Distributed processors help by reducing the processing demands on central processors. This makes each part of the hardware compute platform easier to design and manage, and makes it more reliable and robust. Moreover, it’s not a new idea. We’ve been using some form of distributed processing – in everything from government to business, from electricity to mail distribution – for thousands of years!

Cars are built by Ecosystems

Vehicles are never built from the ground up by one company. Building cars involves a complex network of highly skilled specialist partners. The automotive supply chain has traditionally relied on large subsystem companies (known as Tier1s) to provide each of the Electronics Control Units (ECUs) for a vehicle’s various functions.

By embedding a subsystem vendor’s unique know-how into the software and hardware within the ECUs powering their particular sensor, actuator or other solution, they create a more powerful product for a specific task.

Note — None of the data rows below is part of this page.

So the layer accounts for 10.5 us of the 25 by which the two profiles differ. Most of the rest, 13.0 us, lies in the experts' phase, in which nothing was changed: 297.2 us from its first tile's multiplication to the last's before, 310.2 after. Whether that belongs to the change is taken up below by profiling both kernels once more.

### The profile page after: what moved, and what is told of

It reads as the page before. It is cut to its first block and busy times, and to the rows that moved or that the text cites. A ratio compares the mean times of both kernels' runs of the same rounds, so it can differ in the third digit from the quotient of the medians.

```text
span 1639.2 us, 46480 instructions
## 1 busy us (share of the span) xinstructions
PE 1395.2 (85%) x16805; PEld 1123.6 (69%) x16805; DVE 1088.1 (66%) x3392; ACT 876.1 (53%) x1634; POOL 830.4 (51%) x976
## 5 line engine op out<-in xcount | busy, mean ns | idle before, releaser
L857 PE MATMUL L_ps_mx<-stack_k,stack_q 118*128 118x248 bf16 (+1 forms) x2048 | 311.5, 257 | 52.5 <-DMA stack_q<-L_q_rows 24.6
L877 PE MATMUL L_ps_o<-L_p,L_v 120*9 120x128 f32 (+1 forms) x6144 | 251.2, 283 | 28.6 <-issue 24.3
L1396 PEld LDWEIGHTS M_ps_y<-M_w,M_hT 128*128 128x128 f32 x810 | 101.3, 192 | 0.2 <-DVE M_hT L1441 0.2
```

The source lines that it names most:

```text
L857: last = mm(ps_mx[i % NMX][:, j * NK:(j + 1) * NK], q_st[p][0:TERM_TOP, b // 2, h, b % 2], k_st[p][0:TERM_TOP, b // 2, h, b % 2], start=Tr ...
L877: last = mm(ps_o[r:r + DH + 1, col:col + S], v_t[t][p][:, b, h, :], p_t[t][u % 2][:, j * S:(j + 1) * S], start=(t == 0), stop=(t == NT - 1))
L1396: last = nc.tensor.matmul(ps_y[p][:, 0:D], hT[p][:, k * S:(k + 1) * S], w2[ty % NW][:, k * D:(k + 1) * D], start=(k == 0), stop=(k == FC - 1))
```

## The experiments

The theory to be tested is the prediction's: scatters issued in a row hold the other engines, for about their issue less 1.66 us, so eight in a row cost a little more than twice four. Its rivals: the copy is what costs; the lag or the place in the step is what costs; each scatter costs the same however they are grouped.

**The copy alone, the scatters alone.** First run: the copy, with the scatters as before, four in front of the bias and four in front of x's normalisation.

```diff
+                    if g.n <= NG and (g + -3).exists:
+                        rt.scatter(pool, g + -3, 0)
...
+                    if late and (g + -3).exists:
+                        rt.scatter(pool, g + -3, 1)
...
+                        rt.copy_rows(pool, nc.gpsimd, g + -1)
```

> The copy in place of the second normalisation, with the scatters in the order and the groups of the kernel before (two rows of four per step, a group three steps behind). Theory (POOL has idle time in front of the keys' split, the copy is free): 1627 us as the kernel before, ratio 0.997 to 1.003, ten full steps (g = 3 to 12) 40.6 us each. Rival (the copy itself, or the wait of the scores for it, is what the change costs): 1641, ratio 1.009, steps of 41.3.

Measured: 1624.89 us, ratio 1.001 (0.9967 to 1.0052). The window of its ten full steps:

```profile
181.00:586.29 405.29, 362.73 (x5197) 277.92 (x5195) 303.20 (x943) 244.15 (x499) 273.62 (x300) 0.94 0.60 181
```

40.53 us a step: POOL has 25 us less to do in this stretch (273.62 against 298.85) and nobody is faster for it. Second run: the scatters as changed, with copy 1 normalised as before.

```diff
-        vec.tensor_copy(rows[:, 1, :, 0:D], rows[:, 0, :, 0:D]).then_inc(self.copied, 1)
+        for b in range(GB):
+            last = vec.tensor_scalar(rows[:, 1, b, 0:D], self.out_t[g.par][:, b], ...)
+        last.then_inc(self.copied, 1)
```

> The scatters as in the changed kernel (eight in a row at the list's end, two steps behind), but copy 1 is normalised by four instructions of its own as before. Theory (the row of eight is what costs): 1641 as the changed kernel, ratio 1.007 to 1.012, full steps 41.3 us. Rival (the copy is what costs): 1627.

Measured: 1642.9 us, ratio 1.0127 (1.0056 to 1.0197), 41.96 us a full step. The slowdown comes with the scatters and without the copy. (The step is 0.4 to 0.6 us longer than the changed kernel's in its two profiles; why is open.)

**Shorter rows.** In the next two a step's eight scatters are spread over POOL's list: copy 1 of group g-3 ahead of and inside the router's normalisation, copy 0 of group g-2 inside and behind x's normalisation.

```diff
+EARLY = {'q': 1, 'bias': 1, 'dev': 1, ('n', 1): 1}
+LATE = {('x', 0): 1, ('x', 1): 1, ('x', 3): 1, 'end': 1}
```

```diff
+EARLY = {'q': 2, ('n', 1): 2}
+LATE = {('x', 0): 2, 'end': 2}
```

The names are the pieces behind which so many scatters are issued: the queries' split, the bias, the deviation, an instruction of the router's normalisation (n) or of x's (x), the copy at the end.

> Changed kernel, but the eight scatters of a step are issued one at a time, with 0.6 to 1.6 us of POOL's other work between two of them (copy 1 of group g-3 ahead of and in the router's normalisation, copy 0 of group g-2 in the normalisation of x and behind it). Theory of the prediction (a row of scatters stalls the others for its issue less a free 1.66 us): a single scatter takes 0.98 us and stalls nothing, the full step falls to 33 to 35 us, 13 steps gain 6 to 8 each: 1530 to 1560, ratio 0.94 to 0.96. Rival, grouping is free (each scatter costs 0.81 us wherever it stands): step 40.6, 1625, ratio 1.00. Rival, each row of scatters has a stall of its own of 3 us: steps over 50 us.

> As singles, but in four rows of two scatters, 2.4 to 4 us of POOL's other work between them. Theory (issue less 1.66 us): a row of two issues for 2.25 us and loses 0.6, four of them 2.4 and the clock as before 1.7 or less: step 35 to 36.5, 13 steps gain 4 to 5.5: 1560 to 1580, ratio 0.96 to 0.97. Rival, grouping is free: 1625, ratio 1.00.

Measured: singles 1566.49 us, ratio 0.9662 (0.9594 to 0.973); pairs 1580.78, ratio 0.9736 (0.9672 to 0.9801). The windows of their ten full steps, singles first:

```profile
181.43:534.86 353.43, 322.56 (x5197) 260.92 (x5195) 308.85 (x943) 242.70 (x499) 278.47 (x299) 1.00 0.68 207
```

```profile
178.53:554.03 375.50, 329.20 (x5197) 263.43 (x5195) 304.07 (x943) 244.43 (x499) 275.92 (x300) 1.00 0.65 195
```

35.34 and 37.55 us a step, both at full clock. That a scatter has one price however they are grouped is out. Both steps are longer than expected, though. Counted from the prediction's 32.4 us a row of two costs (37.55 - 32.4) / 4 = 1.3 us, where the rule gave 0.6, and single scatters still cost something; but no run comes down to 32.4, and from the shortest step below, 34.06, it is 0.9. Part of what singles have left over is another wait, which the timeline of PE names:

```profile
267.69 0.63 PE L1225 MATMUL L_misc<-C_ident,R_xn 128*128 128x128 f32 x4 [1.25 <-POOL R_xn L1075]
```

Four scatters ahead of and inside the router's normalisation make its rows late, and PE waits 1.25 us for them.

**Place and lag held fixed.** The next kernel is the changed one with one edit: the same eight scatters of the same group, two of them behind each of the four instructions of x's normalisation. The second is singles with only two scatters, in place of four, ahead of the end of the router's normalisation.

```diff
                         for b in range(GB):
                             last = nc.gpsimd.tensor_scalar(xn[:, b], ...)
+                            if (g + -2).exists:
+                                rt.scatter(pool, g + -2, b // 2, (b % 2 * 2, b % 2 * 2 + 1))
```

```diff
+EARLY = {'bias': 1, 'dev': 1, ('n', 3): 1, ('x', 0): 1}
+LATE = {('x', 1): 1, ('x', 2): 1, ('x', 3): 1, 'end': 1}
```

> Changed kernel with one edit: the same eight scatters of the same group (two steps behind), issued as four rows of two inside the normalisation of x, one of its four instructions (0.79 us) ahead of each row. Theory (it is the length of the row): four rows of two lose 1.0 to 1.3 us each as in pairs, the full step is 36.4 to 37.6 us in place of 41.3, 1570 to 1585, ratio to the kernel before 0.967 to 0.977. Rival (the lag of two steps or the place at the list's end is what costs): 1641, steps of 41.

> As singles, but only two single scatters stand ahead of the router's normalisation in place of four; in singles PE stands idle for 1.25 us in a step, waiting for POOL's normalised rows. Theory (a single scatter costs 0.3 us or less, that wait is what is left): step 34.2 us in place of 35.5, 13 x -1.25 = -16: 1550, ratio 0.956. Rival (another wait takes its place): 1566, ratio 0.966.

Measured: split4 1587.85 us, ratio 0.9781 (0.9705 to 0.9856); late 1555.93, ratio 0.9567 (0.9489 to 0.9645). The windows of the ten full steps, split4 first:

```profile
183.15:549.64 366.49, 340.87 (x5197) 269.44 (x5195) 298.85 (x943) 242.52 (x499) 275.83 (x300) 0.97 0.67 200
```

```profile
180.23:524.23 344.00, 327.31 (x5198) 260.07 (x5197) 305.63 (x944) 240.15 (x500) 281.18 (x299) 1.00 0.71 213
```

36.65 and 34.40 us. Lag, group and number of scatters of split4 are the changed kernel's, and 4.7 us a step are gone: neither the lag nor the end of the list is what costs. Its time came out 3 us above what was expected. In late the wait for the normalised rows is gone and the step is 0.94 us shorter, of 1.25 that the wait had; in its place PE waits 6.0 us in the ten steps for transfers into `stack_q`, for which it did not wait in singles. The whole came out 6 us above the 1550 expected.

Sensor manufacturers and their partners – chips suppliers, module suppliers, ISP suppliers – are realizing this is a great opportunity to add value to every sensor. For example, by adding NN processing alongside the ISP for cameras, the sensor can now deliver information of much higher quality to the central processor. This opens up new opportunities for Tier1s and other component suppliers to add new features to make their products more competitive.

Conclusion

Distributed processing is one way to augment the central processor of an AV to increase total processing power faster, more reliably, and cheaper. NNs are increasingly used throughout the vehicle. Small, efficient NN hardware accelerators, such as AImotive’s aiWare can be deployed throughout every subsystem of an AV, from each sensor through to the domain controllers and central processing clusters. Understanding the best ways to use such accelerators is becoming an important part of designing future hardware platforms for AVs.